(Required action)
Only the lines below, from the one with "- query 2 can" through the one with "fell by 1.1.", are to be written out, exactly.

(Records)
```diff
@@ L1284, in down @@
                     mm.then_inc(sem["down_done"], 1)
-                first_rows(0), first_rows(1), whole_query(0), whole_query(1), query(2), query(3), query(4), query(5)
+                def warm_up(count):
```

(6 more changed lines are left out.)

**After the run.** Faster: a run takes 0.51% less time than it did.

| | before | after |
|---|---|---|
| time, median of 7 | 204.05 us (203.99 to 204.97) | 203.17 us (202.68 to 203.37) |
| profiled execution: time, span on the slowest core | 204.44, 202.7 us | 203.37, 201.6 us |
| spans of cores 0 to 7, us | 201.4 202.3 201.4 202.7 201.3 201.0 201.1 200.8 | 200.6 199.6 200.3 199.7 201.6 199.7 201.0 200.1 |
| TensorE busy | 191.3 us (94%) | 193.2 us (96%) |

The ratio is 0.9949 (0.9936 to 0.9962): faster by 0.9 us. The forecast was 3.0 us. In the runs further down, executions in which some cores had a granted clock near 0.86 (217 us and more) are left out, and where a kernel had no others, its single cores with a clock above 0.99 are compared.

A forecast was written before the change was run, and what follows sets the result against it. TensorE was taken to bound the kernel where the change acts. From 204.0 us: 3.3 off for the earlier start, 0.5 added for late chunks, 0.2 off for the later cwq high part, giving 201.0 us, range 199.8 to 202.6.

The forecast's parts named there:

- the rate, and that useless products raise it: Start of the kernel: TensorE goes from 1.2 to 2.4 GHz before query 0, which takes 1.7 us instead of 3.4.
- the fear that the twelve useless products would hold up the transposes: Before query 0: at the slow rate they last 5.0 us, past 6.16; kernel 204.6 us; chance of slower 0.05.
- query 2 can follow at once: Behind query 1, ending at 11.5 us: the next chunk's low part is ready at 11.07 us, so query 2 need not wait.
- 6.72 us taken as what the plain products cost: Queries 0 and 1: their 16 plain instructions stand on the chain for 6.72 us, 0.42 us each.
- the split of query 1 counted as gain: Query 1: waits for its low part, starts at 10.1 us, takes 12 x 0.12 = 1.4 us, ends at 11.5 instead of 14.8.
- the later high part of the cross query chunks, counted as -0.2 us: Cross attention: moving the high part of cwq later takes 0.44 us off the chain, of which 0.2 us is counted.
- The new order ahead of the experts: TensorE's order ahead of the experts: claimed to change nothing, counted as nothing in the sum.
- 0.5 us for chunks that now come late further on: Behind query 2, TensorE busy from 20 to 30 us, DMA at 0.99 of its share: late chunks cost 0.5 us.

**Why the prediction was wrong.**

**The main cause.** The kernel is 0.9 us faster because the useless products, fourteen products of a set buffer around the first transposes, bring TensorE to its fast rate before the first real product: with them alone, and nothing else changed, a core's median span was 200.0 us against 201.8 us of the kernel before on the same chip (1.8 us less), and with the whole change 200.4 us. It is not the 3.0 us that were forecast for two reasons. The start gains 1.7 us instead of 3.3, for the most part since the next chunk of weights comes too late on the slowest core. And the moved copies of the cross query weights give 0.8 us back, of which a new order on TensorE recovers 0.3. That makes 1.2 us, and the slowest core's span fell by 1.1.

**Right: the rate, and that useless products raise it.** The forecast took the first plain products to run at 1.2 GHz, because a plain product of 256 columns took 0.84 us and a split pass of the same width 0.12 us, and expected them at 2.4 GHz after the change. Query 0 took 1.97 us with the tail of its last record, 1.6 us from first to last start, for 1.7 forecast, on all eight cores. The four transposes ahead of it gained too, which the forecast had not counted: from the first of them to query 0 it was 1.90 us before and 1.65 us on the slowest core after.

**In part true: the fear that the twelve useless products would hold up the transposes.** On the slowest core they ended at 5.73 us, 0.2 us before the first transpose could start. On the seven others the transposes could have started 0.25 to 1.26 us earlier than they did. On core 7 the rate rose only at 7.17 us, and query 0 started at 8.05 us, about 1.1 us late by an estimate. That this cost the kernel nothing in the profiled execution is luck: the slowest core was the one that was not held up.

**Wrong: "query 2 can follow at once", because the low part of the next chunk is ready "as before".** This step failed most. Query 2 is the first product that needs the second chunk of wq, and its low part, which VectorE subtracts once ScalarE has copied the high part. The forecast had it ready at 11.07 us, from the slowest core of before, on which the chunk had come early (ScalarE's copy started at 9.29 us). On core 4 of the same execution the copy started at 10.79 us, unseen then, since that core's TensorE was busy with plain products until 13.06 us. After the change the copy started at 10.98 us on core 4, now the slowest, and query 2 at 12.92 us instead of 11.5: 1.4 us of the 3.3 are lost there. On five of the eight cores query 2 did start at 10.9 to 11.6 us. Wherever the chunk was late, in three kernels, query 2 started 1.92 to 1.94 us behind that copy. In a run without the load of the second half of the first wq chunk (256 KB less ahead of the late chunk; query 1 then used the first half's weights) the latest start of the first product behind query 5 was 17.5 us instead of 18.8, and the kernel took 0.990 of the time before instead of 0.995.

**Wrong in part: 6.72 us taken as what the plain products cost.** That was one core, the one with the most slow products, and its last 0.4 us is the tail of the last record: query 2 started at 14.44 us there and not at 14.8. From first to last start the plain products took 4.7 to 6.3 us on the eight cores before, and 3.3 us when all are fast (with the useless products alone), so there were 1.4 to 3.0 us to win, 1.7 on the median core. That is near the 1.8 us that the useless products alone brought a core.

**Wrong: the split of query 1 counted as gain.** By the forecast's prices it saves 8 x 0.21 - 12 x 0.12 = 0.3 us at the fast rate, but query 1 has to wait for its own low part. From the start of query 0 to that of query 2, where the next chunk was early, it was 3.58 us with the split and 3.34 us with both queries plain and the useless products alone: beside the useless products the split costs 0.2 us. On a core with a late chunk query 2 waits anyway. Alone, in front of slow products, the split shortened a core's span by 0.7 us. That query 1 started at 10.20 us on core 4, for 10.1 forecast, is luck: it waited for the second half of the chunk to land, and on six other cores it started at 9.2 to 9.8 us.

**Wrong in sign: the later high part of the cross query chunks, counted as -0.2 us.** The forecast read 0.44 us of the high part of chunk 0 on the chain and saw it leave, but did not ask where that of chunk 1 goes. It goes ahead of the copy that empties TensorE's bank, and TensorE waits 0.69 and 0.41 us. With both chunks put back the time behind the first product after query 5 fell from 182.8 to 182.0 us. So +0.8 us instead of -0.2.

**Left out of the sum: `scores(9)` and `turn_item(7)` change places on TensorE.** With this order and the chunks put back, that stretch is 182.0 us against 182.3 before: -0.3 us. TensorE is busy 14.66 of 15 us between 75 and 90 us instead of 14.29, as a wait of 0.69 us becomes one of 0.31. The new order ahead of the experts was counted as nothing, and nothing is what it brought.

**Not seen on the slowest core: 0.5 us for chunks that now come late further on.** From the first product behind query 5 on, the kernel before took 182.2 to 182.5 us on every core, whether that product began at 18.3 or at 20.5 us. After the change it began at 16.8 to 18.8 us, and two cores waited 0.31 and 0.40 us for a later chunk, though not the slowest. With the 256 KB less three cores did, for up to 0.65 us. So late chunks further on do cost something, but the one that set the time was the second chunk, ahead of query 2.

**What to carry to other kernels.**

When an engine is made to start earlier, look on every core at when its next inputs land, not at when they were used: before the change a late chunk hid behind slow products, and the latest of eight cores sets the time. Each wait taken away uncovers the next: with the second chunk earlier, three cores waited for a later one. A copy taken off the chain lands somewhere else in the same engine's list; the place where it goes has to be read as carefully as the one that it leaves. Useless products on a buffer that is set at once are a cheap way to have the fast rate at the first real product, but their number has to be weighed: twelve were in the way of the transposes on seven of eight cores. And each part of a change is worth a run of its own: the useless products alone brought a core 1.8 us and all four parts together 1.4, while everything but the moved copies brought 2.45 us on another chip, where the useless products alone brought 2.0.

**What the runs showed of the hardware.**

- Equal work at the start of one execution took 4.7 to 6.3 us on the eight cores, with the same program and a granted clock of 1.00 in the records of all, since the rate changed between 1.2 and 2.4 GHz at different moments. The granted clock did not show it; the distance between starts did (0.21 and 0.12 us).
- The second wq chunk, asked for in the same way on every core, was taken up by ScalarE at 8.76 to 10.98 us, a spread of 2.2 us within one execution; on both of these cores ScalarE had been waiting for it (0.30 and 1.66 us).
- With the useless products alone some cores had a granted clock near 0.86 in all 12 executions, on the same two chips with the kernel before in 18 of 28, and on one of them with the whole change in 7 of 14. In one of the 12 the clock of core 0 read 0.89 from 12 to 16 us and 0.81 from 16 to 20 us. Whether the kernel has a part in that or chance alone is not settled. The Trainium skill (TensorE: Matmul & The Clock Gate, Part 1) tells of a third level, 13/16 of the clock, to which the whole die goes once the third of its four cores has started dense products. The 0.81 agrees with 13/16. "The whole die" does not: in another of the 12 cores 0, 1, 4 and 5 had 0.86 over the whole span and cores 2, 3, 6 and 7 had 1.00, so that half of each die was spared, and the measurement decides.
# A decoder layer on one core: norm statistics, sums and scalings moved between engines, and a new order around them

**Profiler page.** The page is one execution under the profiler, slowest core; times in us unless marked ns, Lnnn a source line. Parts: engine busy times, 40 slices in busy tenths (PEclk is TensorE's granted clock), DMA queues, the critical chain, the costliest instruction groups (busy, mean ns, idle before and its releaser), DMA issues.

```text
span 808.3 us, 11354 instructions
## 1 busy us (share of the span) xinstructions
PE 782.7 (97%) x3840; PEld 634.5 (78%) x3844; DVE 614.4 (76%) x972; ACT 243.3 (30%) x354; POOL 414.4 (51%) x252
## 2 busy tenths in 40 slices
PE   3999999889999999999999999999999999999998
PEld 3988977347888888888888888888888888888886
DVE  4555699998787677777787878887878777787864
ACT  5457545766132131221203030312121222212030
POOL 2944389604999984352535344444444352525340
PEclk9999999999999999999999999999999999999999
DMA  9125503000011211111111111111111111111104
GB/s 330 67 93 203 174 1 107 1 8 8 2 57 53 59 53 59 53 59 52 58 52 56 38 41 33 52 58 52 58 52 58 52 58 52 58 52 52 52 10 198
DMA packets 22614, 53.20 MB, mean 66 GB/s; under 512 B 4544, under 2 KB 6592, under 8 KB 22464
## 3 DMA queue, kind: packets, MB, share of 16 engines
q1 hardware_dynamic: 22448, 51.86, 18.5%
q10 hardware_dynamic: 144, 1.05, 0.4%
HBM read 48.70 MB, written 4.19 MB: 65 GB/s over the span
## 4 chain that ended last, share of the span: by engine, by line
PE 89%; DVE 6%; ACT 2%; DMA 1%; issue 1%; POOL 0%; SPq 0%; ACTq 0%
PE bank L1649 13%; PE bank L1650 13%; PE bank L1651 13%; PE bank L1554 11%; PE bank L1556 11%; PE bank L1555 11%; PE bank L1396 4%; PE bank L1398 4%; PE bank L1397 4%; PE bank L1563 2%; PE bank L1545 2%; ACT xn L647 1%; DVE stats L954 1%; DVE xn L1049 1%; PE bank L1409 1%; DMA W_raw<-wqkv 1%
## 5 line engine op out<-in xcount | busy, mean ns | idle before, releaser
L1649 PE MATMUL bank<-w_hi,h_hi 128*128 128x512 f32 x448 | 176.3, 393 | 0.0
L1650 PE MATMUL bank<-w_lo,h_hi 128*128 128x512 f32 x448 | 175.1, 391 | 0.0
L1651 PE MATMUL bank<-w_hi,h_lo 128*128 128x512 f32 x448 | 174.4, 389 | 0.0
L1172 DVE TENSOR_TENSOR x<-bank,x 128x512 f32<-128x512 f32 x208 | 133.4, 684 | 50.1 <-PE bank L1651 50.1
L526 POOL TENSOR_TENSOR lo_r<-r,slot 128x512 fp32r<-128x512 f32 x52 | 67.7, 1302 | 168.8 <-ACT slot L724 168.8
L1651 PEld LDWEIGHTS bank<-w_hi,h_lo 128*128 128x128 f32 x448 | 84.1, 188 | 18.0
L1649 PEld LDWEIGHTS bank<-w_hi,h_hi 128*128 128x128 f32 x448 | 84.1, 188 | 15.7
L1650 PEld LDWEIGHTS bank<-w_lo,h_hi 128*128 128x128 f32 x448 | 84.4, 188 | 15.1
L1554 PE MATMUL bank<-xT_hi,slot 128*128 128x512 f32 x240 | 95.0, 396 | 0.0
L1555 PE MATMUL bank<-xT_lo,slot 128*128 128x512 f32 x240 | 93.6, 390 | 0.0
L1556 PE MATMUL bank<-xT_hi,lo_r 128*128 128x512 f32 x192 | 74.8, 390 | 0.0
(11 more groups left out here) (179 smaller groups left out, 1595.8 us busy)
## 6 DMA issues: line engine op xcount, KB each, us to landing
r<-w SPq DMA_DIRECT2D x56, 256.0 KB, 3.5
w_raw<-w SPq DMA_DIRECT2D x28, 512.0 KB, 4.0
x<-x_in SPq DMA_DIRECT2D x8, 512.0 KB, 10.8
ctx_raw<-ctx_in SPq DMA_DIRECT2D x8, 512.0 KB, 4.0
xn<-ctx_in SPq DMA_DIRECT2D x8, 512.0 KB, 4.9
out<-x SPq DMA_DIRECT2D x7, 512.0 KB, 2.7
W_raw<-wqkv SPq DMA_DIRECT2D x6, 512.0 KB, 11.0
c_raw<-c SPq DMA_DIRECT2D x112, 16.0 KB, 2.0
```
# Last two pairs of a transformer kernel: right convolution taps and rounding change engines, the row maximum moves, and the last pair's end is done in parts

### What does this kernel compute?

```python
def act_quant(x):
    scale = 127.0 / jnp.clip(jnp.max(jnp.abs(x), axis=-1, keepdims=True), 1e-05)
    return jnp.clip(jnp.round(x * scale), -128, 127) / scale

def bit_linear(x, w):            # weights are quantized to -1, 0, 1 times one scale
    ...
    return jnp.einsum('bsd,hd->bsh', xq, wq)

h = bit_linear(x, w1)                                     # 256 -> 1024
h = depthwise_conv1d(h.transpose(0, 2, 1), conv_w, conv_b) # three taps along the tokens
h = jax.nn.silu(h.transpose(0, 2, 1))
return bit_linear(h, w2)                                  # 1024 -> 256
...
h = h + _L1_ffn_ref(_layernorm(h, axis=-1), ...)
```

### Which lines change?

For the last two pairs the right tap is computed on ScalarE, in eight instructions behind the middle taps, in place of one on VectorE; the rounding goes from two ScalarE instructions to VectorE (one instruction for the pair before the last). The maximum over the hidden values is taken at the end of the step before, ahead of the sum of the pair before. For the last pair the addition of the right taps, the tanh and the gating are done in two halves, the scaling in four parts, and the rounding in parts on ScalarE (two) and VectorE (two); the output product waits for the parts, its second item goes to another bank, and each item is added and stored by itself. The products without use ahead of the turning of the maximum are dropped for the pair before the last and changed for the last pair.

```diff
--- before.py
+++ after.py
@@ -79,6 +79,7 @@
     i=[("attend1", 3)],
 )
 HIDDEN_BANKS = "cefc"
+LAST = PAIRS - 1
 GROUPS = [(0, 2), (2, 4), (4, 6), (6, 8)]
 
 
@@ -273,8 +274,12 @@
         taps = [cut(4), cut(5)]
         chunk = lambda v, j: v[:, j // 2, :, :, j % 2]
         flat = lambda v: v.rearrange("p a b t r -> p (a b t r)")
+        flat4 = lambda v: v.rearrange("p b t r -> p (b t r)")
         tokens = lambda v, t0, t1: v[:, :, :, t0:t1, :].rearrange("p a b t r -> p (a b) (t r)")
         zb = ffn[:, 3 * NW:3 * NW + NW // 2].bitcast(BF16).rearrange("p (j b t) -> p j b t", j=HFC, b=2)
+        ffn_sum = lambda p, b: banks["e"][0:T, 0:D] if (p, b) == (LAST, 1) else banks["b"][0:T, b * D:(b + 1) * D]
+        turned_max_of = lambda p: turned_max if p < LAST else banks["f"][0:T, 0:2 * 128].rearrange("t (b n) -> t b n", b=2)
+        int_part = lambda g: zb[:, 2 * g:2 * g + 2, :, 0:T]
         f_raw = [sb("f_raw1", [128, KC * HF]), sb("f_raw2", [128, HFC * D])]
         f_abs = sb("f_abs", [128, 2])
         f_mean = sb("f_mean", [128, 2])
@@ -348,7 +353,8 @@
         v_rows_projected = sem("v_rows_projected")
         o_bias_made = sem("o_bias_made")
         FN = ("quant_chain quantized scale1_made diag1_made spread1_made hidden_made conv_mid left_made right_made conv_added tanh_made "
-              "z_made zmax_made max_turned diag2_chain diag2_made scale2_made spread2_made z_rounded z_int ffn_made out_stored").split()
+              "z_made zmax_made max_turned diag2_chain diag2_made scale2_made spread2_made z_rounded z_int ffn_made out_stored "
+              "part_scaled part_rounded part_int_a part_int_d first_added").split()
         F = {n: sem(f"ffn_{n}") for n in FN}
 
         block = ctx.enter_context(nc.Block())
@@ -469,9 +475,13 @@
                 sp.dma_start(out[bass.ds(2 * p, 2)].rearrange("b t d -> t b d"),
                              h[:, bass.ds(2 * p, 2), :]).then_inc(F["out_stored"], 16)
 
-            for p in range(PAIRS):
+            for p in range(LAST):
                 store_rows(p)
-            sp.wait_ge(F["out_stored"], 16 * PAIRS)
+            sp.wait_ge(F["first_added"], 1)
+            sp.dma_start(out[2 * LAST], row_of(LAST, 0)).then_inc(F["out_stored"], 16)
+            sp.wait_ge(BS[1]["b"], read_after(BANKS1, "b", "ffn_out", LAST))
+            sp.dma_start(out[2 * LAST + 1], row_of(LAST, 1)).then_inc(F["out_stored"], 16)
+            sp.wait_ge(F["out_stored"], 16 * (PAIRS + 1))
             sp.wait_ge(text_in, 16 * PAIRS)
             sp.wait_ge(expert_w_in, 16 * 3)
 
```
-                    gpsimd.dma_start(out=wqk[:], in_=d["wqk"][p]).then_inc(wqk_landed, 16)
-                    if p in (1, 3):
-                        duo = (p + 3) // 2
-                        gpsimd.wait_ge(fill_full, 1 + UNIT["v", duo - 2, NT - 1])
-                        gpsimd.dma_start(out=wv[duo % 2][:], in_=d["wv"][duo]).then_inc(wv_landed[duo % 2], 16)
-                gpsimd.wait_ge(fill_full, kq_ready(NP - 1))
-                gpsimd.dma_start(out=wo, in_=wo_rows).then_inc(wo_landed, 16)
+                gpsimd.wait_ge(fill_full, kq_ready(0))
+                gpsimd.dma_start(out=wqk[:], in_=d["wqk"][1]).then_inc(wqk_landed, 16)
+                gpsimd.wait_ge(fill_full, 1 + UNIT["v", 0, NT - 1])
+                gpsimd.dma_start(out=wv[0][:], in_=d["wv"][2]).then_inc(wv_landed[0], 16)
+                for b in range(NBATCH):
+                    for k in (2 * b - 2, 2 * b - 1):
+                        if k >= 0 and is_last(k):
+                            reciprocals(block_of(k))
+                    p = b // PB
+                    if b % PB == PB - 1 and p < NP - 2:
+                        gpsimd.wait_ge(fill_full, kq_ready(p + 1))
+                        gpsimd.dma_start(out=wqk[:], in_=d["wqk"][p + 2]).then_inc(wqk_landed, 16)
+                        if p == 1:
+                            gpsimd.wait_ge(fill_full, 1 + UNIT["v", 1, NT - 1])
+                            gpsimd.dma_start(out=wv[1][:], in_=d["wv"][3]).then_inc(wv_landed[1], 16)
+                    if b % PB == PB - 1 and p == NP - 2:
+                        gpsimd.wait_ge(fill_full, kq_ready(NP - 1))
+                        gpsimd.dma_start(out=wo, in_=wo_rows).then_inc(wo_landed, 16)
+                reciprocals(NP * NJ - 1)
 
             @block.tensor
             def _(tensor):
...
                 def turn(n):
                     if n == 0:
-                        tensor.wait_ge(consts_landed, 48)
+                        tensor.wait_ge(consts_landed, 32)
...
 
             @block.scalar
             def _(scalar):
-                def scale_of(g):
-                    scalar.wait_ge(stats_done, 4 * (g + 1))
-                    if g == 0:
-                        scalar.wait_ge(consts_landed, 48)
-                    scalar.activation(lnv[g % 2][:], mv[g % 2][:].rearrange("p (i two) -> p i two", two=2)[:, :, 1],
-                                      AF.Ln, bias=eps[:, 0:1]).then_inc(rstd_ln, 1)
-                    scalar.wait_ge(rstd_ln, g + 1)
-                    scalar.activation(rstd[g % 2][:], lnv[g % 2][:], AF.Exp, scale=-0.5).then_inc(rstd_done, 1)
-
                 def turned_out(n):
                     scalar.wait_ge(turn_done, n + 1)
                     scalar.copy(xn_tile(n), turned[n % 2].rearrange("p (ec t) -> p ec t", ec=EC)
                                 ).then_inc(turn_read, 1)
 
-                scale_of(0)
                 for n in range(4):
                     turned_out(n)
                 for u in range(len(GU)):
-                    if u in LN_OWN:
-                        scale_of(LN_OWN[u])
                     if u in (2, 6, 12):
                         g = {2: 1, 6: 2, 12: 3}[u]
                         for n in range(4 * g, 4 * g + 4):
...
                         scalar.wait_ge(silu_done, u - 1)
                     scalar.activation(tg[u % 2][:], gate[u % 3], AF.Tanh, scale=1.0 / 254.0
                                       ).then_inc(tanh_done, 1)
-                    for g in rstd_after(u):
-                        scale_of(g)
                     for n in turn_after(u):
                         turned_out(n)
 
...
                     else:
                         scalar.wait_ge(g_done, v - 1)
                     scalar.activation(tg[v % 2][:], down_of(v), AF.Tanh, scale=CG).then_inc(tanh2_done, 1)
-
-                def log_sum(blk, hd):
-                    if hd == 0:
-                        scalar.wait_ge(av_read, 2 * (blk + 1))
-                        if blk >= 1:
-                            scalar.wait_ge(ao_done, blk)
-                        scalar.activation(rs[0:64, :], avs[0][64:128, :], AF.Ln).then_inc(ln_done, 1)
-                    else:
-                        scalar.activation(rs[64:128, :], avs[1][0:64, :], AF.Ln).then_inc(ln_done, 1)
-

(Your solution)
- query 2 can follow at once: Behind query 1, ending at 11.5 us: the next chunk's low part is ready at 11.07 us, so query 2 need not wait.
- 6.72 us taken as what the plain products cost: Queries 0 and 1: their 16 plain instructions stand on the chain for 6.72 us, 0.42 us each.
- the split of query 1 counted as gain: Query 1: waits for its low part, starts at 10.1 us, takes 12 x 0.12 = 1.4 us, ends at 11.5 instead of 14.8.
- the later high part of the cross query chunks, counted as -0.2 us: Cross attention: moving the high part of cwq later takes 0.44 us off the chain, of which 0.2 us is counted.
- The new order ahead of the experts: TensorE's order ahead of the experts: claimed to change nothing, counted as nothing in the sum.
- 0.5 us for chunks that now come late further on: Behind query 2, TensorE busy from 20 to 30 us, DMA at 0.99 of its share: late chunks cost 0.5 us.

**Why the prediction was wrong.**

**The main cause.** The kernel is 0.9 us faster because the useless products, fourteen products of a set buffer around the first transposes, bring TensorE to its fast rate before the first real product: with them alone, and nothing else changed, a core's median span was 200.0 us against 201.8 us of the kernel before on the same chip (1.8 us less), and with the whole change 200.4 us. It is not the 3.0 us that were forecast for two reasons. The start gains 1.7 us instead of 3.3, for the most part since the next chunk of weights comes too late on the slowest core. And the moved copies of the cross query weights give 0.8 us back, of which a new order on TensorE recovers 0.3. That makes 1.2 us, and the slowest core's span fell by 1.1.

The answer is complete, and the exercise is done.